**Goal of the exercise:** Begin at the line below that has "dve_chunk(dve, m, 0, True, False)" and stop after the line that has "-659,18 +666,16 @@". Please restate only those lines, word for word.

Stored records
----------------
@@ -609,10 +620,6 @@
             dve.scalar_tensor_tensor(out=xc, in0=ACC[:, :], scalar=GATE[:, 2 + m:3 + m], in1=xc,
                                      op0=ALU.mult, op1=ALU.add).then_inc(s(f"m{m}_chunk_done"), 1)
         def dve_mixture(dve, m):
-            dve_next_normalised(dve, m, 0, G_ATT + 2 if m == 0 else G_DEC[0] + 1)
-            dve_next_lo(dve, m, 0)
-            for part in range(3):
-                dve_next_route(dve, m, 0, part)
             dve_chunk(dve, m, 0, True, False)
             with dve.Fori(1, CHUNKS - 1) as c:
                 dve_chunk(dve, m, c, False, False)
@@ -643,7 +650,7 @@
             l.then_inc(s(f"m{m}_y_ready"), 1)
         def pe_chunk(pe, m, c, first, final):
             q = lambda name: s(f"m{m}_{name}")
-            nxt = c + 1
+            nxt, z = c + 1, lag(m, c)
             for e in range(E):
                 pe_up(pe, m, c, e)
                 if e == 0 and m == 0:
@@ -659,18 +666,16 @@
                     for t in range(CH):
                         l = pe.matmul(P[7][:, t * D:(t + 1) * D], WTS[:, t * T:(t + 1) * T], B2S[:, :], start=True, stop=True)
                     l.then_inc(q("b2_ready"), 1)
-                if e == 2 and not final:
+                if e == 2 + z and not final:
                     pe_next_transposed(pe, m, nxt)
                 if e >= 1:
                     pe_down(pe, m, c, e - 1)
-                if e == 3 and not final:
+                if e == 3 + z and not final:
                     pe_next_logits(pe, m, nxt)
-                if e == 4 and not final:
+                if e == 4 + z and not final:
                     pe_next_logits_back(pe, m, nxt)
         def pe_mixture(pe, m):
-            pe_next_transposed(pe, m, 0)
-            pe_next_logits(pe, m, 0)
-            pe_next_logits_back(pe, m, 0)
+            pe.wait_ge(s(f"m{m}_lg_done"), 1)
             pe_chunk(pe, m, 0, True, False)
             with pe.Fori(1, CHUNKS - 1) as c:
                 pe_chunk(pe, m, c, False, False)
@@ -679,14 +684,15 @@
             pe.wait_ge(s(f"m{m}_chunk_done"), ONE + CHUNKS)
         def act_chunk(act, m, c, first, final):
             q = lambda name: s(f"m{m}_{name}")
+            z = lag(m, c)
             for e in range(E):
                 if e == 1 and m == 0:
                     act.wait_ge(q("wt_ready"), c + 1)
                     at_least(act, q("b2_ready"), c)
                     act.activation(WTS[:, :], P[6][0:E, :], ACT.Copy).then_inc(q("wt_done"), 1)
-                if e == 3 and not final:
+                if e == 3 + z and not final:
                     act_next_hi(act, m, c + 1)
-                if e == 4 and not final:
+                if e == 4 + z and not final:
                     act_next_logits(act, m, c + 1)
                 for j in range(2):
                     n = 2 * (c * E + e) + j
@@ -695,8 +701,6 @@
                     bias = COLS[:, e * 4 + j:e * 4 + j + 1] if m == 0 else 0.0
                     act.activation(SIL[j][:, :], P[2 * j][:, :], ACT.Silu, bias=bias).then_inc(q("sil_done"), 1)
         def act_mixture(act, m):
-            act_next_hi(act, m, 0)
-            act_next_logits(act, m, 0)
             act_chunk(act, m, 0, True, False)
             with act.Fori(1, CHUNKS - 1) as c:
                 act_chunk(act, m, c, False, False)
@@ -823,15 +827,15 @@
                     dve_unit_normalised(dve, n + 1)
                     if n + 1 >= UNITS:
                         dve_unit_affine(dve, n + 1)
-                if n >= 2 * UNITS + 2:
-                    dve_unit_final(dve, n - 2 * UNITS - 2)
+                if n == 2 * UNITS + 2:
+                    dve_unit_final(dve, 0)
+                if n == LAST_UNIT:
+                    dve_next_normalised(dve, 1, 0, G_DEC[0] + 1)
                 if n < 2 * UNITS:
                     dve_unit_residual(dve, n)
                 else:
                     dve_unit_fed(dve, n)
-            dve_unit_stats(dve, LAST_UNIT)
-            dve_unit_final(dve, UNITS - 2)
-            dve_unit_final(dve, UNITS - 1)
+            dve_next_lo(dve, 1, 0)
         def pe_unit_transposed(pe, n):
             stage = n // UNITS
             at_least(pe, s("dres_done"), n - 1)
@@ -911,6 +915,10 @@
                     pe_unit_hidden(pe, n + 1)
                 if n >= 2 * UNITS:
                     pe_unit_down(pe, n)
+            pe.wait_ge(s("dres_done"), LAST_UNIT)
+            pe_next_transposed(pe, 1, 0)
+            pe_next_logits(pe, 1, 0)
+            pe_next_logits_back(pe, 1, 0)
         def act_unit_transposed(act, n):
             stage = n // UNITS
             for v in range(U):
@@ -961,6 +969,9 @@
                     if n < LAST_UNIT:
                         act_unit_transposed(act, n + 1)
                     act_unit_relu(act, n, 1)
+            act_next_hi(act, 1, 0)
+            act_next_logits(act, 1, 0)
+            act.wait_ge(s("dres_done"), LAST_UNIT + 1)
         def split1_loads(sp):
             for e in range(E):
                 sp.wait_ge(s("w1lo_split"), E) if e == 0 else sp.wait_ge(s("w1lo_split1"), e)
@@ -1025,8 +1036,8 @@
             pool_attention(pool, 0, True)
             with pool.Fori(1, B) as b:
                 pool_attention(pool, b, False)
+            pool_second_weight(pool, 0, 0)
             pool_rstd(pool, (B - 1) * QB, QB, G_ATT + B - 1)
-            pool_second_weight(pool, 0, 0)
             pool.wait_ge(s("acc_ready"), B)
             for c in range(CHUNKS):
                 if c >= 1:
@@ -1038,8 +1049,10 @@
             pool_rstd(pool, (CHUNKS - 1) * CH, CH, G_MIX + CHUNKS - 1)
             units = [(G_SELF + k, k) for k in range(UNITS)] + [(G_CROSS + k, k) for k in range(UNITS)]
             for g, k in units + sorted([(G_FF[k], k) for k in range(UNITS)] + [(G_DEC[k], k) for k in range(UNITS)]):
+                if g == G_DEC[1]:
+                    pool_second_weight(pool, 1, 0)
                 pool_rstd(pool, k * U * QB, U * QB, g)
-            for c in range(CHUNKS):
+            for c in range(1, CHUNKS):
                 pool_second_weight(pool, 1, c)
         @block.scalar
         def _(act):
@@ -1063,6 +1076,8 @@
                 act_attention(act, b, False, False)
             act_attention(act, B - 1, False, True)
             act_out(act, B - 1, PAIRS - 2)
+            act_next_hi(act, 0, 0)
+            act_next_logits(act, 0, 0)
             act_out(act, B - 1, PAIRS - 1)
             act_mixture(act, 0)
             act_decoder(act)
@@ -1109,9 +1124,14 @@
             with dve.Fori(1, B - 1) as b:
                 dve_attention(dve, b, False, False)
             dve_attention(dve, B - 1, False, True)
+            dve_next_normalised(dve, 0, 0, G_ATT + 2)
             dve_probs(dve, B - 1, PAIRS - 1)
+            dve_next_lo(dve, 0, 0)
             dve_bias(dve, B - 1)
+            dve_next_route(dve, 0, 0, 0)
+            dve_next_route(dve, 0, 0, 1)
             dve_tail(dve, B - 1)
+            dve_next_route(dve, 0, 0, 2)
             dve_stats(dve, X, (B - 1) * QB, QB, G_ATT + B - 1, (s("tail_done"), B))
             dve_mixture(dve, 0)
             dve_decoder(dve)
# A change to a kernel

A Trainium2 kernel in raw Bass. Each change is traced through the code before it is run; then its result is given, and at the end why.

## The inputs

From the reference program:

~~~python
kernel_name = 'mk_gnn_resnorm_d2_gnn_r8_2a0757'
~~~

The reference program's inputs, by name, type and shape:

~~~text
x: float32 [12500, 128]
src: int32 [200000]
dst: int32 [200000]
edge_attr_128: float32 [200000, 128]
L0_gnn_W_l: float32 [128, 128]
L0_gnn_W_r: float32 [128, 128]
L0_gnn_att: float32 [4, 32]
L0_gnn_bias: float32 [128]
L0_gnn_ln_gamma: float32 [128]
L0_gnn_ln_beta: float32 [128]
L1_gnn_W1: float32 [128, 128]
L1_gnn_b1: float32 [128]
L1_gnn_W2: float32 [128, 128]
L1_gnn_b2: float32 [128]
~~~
----------------
**Solution for this task:**
             dve_chunk(dve, m, 0, True, False)
             with dve.Fori(1, CHUNKS - 1) as c:
                 dve_chunk(dve, m, c, False, False)
@@ -643,7 +650,7 @@
             l.then_inc(s(f"m{m}_y_ready"), 1)
         def pe_chunk(pe, m, c, first, final):
             q = lambda name: s(f"m{m}_{name}")
-            nxt = c + 1
+            nxt, z = c + 1, lag(m, c)
             for e in range(E):
                 pe_up(pe, m, c, e)
                 if e == 0 and m == 0:
@@ -659,18 +666,16 @@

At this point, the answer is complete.